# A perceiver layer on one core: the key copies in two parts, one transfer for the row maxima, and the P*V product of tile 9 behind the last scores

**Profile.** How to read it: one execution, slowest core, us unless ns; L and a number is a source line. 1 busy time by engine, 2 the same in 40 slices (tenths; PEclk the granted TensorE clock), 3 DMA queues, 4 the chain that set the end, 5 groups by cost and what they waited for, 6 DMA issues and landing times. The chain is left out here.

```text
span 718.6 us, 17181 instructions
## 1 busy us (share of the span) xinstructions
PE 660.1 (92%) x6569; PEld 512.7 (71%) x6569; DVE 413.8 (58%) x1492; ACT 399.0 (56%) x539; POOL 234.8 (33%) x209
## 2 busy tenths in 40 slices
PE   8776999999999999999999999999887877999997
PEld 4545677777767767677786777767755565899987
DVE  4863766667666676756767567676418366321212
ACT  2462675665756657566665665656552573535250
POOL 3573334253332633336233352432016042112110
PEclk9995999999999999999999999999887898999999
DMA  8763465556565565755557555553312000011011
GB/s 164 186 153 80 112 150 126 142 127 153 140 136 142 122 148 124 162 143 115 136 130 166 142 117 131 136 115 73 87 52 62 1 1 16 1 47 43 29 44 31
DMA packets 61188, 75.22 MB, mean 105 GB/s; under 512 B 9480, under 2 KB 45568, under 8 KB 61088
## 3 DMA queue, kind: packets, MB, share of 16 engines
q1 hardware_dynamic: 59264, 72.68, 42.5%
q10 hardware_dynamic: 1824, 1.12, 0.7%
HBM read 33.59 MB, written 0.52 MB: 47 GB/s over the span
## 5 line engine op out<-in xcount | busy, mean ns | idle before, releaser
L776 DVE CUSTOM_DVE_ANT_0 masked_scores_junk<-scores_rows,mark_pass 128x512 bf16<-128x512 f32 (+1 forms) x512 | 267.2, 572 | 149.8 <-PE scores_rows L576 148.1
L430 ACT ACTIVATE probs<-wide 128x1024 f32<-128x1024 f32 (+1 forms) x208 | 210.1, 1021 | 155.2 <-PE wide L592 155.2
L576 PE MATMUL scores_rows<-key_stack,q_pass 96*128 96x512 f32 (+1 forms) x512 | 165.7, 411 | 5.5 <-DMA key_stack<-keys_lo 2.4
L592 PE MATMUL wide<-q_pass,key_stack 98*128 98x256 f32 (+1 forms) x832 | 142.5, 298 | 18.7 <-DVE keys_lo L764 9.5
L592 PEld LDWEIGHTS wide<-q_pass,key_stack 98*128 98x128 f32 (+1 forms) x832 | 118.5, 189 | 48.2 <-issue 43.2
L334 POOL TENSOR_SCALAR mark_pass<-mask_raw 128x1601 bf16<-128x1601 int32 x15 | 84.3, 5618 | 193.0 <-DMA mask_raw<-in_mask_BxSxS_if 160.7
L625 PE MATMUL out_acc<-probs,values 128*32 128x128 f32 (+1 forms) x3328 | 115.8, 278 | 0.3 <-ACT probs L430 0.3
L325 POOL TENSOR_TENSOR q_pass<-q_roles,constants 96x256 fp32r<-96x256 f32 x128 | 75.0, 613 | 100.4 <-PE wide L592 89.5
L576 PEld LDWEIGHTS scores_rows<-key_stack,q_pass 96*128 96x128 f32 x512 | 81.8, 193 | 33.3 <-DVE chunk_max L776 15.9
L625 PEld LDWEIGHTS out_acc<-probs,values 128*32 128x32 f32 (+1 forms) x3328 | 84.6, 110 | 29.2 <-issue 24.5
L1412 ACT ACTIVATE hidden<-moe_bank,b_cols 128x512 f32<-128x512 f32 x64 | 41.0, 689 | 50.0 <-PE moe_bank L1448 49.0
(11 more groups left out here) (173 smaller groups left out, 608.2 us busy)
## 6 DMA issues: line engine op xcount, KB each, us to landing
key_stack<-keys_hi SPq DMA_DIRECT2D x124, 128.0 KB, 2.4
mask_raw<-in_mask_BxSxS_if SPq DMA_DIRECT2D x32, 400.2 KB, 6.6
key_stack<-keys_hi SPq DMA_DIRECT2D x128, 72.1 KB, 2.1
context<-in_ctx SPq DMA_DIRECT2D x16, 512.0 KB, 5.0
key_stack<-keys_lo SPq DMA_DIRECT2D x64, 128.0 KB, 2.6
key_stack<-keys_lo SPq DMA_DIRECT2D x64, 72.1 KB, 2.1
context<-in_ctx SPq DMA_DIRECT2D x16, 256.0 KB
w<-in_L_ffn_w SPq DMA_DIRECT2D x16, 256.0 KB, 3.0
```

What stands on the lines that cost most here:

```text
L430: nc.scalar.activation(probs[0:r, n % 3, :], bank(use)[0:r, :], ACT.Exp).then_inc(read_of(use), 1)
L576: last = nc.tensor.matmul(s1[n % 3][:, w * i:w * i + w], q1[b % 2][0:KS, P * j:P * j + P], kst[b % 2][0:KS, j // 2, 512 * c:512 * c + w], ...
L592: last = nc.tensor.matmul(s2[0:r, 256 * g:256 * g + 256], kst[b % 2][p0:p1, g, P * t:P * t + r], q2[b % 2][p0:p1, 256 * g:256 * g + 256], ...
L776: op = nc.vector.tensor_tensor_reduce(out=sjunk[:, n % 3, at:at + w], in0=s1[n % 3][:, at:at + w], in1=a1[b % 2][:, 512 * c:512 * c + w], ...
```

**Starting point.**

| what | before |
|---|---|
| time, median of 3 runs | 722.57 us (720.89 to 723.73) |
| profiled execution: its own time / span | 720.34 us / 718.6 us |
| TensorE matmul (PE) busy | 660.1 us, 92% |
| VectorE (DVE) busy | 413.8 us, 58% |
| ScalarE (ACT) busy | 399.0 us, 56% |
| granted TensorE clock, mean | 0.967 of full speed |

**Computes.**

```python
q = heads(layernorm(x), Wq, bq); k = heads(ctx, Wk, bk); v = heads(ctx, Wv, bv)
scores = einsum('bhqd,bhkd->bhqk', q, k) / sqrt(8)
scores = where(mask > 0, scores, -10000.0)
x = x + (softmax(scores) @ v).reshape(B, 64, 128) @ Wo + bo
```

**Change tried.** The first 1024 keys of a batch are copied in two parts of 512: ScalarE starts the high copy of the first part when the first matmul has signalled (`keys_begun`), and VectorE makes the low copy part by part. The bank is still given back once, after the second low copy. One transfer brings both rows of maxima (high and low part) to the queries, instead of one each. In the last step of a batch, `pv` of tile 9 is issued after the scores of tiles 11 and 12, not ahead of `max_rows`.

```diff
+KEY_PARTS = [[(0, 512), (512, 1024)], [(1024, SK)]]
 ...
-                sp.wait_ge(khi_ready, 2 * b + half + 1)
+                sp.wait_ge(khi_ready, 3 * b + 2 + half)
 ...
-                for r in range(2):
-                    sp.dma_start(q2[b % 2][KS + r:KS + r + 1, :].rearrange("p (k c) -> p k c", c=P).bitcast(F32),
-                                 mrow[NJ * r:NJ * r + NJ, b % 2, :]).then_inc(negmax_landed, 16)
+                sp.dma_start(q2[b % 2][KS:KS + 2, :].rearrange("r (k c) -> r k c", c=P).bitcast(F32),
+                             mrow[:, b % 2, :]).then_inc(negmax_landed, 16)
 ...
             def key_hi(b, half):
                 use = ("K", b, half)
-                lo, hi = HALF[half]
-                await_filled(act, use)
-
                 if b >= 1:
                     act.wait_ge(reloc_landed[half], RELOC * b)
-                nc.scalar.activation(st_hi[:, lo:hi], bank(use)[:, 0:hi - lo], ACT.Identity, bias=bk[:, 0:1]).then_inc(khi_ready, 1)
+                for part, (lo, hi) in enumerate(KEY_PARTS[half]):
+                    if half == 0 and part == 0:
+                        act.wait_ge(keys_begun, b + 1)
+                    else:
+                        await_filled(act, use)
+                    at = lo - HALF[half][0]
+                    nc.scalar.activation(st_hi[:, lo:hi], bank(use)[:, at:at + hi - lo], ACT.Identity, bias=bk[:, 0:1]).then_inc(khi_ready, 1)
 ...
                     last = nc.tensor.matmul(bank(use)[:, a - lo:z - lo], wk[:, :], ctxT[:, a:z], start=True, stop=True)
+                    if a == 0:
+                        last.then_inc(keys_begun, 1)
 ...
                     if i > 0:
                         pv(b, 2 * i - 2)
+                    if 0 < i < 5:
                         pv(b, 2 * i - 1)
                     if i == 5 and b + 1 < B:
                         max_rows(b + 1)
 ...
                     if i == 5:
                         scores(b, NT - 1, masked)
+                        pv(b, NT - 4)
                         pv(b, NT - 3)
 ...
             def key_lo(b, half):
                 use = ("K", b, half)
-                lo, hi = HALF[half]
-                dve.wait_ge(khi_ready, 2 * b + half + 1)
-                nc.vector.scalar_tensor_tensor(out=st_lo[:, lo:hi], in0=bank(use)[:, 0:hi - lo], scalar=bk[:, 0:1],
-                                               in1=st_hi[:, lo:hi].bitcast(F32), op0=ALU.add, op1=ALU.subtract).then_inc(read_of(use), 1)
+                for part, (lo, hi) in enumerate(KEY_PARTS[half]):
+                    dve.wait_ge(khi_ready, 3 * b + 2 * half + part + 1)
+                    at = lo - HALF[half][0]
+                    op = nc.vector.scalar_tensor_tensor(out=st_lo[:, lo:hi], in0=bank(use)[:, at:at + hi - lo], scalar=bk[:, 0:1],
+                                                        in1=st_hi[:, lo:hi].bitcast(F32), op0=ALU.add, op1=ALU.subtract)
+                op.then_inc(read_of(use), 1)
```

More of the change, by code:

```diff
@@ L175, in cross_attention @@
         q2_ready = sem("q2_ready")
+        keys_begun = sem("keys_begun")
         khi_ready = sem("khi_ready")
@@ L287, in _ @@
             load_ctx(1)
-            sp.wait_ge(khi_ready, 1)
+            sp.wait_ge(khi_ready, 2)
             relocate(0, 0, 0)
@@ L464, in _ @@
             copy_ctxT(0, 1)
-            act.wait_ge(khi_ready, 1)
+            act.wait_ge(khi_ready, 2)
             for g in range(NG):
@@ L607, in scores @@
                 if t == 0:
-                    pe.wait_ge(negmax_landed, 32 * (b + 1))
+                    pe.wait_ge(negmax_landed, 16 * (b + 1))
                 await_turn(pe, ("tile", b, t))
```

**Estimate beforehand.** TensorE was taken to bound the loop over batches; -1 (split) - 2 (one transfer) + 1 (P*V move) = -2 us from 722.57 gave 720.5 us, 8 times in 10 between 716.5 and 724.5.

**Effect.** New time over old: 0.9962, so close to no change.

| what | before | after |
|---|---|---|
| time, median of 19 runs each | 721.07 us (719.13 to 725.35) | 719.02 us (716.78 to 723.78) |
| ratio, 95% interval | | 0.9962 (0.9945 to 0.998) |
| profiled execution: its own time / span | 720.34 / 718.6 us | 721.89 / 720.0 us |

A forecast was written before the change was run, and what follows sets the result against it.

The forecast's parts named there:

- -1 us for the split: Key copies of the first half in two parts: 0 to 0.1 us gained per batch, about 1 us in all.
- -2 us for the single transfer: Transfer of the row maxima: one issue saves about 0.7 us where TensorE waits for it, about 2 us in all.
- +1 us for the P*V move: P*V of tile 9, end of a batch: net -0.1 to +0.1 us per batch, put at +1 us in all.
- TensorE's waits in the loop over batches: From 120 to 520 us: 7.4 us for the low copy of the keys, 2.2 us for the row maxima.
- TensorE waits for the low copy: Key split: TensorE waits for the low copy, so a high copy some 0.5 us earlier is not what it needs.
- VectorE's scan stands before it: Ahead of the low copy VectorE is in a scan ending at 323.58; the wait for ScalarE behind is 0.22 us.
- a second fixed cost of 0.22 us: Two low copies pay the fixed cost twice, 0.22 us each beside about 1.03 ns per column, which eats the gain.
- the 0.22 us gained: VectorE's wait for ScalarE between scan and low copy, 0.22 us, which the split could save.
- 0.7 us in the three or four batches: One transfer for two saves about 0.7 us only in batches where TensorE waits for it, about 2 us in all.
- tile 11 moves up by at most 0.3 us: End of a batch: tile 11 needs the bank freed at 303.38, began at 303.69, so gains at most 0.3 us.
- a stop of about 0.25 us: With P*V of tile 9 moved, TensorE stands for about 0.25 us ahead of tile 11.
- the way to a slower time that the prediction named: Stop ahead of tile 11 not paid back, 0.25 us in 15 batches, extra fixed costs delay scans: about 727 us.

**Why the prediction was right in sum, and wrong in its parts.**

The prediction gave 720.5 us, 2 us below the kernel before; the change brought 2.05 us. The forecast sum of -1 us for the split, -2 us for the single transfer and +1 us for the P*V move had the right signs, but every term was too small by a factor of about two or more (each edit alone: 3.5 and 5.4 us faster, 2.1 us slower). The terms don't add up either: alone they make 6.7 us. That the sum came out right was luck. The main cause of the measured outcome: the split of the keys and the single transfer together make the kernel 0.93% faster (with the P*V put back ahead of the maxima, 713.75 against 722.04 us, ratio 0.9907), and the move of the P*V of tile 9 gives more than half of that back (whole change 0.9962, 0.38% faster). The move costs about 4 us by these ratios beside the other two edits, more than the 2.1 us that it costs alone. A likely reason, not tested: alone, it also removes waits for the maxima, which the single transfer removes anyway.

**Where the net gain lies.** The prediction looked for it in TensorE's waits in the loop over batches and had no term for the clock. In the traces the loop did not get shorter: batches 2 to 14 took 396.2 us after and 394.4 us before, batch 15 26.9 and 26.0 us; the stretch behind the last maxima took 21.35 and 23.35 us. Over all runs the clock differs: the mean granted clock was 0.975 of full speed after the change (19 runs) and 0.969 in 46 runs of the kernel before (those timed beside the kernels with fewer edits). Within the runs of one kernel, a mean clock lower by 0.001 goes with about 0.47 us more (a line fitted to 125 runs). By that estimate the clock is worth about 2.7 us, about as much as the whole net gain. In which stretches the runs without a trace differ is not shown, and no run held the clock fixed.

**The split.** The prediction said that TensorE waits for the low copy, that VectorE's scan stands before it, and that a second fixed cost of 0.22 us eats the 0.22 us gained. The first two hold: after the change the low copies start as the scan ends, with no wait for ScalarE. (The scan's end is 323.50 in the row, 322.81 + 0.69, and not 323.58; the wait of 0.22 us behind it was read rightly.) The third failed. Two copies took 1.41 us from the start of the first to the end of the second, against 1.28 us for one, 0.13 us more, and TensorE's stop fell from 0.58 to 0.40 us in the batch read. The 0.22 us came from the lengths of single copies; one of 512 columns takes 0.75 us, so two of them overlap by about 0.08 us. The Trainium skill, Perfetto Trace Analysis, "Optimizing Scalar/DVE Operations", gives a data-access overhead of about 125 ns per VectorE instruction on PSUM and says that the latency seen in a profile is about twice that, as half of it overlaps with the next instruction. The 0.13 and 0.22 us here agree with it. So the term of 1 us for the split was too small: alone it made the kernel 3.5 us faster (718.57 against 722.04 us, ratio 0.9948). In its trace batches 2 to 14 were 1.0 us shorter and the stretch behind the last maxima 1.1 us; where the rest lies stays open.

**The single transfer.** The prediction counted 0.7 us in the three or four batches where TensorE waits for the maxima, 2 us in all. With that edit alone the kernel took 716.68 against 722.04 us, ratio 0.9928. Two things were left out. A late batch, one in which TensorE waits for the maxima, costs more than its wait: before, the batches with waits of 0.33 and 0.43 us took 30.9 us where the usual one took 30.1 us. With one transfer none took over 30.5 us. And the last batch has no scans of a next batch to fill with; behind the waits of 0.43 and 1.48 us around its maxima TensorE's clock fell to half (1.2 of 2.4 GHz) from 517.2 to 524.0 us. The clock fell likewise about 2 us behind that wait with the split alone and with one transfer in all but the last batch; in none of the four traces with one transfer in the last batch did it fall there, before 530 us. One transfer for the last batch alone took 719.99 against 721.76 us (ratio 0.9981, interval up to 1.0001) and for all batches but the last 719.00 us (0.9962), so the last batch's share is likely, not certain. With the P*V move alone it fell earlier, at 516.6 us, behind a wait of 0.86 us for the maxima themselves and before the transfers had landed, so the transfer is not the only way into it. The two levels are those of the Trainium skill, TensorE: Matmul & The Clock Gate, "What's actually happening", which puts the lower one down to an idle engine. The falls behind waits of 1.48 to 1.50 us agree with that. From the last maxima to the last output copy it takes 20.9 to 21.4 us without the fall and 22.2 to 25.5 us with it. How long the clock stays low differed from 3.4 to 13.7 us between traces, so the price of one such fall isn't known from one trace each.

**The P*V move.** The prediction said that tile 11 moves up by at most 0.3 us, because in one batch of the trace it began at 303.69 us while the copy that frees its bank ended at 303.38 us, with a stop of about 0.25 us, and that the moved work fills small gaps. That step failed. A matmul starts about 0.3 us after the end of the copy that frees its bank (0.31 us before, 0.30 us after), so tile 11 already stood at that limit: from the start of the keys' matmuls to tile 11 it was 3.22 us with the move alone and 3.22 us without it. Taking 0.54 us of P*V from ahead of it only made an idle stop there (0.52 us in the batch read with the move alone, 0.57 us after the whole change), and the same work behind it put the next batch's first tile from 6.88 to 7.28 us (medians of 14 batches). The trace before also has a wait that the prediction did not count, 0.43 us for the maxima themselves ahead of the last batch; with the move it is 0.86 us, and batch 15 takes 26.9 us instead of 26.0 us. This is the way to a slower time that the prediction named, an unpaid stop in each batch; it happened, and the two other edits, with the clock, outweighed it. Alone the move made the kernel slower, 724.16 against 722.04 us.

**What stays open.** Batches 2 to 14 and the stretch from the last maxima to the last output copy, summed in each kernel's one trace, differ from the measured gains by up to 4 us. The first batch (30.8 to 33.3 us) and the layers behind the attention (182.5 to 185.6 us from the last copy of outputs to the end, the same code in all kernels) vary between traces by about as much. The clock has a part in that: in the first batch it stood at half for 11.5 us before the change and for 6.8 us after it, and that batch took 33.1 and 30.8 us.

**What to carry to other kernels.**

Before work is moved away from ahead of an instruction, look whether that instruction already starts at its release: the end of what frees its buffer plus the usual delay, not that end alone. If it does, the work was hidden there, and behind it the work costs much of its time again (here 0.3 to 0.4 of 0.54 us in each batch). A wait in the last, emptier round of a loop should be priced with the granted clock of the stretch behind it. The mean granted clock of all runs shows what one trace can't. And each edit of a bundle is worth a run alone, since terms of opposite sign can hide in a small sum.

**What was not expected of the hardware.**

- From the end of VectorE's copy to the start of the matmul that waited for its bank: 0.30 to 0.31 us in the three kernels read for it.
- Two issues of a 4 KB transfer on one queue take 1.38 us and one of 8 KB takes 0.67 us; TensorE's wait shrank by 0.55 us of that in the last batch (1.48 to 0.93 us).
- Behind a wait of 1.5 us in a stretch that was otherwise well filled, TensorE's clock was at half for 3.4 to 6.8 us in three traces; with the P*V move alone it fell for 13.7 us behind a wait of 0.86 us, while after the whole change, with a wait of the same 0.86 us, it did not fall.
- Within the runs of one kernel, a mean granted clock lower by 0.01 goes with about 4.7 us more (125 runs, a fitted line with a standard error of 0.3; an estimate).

____________________

What you are asked to do:
Filter the records for lines holding the string "needs". Copy each one.

Expected answer:
- TensorE waits for the low copy: Key split: TensorE waits for the low copy, so a high copy some 0.5 us earlier is not what it needs.
- tile 11 moves up by at most 0.3 us: End of a batch: tile 11 needs the bank freed at 303.38, began at 303.69, so gains at most 0.3 us.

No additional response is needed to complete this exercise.